Records from a dataset
++++++++++++++++++++
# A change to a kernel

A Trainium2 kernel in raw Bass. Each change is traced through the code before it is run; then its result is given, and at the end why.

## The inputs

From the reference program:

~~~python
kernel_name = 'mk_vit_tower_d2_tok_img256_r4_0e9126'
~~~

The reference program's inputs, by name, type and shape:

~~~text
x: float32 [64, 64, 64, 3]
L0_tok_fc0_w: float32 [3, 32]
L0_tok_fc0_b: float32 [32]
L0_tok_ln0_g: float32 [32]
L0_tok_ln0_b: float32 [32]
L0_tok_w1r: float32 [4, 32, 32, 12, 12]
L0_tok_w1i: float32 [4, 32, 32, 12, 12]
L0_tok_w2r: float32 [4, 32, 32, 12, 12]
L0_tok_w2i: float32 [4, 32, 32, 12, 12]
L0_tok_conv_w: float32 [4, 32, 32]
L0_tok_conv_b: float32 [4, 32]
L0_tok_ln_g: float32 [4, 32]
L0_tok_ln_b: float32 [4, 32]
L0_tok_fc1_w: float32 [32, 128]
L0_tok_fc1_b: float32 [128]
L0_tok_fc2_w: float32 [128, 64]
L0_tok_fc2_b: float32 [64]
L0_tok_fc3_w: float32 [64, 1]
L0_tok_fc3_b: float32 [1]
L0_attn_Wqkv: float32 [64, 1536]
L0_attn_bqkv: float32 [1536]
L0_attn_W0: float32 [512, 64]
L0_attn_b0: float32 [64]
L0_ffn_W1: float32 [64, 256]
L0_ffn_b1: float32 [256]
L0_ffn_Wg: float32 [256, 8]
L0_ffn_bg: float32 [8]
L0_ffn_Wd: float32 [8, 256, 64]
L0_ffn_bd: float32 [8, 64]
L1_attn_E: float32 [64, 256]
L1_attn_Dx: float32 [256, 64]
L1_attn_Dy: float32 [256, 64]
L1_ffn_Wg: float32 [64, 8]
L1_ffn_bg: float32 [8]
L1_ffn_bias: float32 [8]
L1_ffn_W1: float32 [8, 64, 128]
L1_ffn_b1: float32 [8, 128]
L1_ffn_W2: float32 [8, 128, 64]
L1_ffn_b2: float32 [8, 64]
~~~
++++++++++++++++++++
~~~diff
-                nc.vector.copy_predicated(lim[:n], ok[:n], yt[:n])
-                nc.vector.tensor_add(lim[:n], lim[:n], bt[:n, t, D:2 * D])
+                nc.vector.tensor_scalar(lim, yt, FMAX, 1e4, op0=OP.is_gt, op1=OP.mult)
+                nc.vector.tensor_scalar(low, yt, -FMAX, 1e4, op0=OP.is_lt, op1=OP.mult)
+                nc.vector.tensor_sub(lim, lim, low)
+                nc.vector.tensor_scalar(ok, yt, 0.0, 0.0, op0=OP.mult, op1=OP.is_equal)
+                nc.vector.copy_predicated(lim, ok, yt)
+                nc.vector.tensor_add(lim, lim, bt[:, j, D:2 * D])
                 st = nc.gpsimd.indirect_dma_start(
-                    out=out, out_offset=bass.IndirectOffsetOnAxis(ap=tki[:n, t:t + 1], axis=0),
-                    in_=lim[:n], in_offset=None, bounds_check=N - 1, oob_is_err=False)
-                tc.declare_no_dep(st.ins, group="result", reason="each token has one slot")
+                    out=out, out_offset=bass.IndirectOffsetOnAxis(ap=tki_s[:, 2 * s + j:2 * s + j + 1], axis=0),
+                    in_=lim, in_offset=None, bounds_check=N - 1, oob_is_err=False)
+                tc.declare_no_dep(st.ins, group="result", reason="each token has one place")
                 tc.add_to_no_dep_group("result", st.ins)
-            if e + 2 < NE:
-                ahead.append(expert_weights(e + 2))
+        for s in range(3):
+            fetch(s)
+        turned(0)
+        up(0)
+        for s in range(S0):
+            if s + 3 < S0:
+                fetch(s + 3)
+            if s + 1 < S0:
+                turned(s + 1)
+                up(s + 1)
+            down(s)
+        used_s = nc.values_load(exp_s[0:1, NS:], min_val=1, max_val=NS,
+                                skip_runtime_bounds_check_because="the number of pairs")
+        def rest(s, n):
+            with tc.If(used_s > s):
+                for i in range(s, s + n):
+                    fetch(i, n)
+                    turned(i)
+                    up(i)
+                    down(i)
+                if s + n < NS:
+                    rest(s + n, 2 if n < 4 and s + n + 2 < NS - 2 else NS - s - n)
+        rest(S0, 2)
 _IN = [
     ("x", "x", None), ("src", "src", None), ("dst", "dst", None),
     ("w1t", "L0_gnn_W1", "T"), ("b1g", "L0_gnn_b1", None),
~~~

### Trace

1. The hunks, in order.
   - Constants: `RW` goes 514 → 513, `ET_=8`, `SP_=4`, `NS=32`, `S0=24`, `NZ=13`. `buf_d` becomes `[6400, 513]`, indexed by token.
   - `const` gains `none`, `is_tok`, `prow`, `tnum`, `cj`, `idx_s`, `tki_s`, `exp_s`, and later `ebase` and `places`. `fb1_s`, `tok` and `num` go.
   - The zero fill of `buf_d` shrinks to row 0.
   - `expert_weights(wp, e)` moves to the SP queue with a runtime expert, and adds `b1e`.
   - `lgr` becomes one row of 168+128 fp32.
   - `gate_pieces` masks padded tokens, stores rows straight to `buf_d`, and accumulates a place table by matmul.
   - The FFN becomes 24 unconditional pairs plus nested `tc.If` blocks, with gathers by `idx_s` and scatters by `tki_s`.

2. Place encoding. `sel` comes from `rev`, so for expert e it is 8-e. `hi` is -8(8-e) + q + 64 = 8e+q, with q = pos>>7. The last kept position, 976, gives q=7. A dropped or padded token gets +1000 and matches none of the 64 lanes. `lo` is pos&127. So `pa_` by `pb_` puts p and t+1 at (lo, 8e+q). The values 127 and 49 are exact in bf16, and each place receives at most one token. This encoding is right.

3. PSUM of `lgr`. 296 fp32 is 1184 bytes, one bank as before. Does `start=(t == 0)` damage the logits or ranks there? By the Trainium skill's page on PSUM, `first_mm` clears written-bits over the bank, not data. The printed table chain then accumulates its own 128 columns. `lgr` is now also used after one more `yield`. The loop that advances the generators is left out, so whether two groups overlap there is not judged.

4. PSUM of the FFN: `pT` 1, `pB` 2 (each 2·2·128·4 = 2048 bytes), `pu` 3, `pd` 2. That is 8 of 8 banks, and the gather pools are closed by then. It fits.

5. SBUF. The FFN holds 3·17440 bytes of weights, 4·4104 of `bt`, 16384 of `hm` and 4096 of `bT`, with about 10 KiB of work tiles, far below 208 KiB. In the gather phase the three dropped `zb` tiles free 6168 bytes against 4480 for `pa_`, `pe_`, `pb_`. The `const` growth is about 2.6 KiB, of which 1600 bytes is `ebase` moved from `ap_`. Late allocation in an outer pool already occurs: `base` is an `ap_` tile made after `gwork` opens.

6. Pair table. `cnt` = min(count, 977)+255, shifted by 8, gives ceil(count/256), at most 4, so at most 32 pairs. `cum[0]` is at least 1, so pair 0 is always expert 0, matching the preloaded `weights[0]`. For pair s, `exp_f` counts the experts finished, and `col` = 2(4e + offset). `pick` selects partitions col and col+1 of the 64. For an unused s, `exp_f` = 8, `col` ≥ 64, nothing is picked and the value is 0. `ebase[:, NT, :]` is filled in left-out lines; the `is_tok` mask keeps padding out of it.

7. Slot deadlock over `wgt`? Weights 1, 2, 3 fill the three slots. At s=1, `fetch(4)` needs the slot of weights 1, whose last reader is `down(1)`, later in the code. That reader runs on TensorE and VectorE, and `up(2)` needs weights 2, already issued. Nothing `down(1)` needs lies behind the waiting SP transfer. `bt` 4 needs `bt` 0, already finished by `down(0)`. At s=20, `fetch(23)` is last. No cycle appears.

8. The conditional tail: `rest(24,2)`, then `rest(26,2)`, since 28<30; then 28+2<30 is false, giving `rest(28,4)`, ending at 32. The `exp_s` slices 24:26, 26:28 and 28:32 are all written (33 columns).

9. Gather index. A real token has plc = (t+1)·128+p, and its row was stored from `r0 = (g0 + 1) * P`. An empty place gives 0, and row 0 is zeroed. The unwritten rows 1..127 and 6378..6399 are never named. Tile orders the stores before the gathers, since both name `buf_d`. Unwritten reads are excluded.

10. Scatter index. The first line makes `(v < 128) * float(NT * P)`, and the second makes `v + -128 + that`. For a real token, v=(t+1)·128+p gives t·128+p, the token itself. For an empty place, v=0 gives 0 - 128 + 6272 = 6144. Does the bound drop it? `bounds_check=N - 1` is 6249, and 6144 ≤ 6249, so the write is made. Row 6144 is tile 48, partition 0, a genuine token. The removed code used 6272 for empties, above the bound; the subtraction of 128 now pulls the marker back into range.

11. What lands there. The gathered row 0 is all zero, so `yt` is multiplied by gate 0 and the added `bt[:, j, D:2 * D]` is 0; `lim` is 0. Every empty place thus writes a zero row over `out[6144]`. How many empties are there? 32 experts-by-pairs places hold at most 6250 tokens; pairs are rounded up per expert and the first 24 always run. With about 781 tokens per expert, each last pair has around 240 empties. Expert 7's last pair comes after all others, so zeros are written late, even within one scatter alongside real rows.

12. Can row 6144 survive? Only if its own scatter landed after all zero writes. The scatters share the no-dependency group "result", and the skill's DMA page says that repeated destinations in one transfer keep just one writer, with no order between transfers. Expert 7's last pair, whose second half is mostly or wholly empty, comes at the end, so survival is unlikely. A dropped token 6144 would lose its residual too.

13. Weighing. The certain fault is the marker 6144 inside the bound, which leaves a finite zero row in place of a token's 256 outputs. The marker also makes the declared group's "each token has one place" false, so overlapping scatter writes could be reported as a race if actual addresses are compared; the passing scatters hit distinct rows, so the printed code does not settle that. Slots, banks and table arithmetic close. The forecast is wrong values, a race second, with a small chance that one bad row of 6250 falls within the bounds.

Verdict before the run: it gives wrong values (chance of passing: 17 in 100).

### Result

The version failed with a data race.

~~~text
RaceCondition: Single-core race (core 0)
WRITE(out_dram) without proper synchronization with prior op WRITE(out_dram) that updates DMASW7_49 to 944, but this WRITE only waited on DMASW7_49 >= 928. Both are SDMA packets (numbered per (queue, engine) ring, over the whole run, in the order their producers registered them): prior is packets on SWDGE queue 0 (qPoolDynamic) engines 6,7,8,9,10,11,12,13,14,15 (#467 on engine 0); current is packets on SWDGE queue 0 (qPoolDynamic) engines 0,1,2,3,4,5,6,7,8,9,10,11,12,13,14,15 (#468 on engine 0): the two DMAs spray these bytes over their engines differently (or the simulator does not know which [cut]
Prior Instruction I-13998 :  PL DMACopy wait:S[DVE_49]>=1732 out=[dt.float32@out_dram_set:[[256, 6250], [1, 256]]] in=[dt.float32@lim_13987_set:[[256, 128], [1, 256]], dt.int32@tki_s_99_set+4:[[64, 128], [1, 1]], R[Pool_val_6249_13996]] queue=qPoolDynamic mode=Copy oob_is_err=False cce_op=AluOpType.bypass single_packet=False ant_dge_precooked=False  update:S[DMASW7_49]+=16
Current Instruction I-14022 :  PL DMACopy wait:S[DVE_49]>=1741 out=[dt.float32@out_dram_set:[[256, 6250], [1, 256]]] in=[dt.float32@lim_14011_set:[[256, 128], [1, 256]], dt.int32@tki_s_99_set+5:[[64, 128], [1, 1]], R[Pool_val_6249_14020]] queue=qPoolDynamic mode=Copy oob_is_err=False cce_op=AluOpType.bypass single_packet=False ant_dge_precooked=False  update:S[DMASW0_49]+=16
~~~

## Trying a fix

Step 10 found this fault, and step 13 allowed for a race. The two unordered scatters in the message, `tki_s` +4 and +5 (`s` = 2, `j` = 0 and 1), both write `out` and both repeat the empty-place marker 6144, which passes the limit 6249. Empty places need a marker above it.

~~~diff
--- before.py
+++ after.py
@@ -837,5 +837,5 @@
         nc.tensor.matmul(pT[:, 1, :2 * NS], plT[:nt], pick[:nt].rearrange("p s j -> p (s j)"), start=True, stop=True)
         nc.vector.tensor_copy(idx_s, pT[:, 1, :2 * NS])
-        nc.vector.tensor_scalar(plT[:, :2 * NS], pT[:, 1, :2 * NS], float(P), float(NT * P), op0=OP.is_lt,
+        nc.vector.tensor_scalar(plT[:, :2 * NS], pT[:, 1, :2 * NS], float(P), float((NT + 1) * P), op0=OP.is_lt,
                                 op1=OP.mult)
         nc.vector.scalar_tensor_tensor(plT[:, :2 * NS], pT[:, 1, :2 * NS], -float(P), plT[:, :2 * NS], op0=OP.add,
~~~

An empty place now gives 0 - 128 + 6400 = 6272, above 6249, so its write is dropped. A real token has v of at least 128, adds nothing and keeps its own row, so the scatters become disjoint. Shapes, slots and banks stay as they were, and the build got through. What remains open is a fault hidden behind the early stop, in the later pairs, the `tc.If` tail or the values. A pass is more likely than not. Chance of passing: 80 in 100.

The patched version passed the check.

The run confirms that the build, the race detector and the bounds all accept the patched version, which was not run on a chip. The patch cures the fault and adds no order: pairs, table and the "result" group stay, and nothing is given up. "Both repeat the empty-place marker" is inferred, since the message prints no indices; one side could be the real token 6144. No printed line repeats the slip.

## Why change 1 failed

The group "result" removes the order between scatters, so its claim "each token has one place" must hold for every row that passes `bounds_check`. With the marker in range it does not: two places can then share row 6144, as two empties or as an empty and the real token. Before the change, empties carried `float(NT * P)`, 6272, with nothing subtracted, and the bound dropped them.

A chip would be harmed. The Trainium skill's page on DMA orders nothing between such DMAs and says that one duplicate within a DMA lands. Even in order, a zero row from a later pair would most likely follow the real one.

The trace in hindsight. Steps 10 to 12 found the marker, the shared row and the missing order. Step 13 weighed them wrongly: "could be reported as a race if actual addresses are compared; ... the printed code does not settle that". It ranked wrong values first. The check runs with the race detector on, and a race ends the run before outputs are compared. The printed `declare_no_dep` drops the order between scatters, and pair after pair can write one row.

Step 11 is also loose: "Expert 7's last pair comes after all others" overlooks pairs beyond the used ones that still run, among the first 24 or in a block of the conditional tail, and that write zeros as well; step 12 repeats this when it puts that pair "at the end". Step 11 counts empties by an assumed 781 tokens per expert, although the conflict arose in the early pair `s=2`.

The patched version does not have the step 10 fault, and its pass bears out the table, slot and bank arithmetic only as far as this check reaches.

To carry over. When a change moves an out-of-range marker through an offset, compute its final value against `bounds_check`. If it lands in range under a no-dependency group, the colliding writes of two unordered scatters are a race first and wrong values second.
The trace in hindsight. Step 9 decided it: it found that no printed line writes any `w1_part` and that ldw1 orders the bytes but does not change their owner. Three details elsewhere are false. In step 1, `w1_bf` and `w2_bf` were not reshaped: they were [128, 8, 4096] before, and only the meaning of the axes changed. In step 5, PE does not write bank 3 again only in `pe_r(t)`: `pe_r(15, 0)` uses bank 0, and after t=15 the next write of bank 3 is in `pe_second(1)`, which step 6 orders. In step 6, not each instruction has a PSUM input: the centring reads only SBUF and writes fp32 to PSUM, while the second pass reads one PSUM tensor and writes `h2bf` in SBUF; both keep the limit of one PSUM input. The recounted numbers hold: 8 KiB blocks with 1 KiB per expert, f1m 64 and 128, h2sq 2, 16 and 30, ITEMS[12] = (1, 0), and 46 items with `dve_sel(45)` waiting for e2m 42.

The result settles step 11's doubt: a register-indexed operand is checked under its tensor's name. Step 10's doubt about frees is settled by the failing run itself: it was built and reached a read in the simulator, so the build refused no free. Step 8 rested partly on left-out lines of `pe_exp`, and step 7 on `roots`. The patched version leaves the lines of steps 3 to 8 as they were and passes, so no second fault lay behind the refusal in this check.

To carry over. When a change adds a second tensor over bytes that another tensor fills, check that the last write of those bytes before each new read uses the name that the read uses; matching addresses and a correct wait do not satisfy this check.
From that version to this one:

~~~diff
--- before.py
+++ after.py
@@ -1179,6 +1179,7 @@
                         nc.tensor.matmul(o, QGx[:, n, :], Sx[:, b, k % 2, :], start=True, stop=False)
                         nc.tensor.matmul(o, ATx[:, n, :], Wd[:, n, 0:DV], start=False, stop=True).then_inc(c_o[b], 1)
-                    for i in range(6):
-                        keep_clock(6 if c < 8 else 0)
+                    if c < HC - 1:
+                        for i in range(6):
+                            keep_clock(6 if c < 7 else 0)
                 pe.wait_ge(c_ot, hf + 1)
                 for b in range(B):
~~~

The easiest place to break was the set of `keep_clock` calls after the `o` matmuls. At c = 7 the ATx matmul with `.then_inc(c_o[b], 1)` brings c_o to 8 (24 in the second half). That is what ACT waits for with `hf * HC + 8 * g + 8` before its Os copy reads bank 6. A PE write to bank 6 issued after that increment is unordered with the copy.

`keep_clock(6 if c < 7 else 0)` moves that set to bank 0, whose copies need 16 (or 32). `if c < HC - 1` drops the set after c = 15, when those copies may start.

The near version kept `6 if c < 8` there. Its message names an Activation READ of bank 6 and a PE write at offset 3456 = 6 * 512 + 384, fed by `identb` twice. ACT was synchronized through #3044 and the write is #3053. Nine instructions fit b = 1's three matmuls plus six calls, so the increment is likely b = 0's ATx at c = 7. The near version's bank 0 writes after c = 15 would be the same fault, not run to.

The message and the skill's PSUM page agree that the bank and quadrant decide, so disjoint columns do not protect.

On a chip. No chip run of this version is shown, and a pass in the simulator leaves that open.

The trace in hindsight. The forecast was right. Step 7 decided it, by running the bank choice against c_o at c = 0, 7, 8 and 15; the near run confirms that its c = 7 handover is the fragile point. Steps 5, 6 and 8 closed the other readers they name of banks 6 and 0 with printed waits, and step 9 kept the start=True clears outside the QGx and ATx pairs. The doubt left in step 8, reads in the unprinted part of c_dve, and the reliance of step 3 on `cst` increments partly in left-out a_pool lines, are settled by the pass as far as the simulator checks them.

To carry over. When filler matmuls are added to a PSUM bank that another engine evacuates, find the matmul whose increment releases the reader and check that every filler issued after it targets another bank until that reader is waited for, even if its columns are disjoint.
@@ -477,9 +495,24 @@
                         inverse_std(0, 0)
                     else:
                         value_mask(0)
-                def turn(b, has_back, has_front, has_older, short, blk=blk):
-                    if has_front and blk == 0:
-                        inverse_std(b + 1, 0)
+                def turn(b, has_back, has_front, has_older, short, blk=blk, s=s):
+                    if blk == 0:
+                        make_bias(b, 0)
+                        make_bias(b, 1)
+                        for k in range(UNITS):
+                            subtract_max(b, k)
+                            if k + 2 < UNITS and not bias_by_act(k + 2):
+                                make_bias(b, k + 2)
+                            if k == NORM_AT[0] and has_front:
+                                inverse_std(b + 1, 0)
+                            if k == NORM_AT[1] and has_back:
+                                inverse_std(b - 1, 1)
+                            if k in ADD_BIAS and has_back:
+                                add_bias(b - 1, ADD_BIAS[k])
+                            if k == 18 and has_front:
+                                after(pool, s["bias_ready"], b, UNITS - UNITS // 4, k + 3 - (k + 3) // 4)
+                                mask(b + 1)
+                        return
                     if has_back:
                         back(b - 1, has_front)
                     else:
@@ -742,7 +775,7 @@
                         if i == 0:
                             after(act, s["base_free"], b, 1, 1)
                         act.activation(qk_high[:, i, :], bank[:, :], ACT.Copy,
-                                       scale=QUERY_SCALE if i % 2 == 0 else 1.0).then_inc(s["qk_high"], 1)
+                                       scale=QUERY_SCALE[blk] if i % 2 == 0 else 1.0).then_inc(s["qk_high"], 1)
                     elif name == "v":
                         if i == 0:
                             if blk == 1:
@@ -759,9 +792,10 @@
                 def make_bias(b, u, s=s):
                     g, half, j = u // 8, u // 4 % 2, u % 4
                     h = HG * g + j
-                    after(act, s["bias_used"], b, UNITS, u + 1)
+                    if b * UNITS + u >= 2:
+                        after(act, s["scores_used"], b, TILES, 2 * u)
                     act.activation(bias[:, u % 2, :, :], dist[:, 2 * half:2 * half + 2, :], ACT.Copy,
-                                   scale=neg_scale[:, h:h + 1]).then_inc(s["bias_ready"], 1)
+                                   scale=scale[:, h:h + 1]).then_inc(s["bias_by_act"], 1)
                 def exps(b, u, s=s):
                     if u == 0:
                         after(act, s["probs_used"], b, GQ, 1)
++++++++++++++++++++
> What needs to be done
The expected answer is an exact copy of the lines above, beginning at the line with "The version failed with a data race." and ending at the line with "Current Instruction I-14022", with both ends in.

> Response to the exercise
The version failed with a data race.

~~~text
RaceCondition: Single-core race (core 0)
WRITE(out_dram) without proper synchronization with prior op WRITE(out_dram) that updates DMASW7_49 to 944, but this WRITE only waited on DMASW7_49 >= 928. Both are SDMA packets (numbered per (queue, engine) ring, over the whole run, in the order their producers registered them): prior is packets on SWDGE queue 0 (qPoolDynamic) engines 6,7,8,9,10,11,12,13,14,15 (#467 on engine 0); current is packets on SWDGE queue 0 (qPoolDynamic) engines 0,1,2,3,4,5,6,7,8,9,10,11,12,13,14,15 (#468 on engine 0): the two DMAs spray these bytes over their engines differently (or the simulator does not know which [cut]
Prior Instruction I-13998 :  PL DMACopy wait:S[DVE_49]>=1732 out=[dt.float32@out_dram_set:[[256, 6250], [1, 256]]] in=[dt.float32@lim_13987_set:[[256, 128], [1, 256]], dt.int32@tki_s_99_set+4:[[64, 128], [1, 1]], R[Pool_val_6249_13996]] queue=qPoolDynamic mode=Copy oob_is_err=False cce_op=AluOpType.bypass single_packet=False ant_dge_precooked=False  update:S[DMASW7_49]+=16
Current Instruction I-14022 :  PL DMACopy wait:S[DVE_49]>=1741 out=[dt.float32@out_dram_set:[[256, 6250], [1, 256]]] in=[dt.float32@lim_14011_set:[[256, 128], [1, 256]], dt.int32@tki_s_99_set+5:[[64, 128], [1, 1]], R[Pool_val_6249_14020]] queue=qPoolDynamic mode=Copy oob_is_err=False cce_op=AluOpType.bypass single_packet=False ant_dge_precooked=False  update:S[DMASW0_49]+=16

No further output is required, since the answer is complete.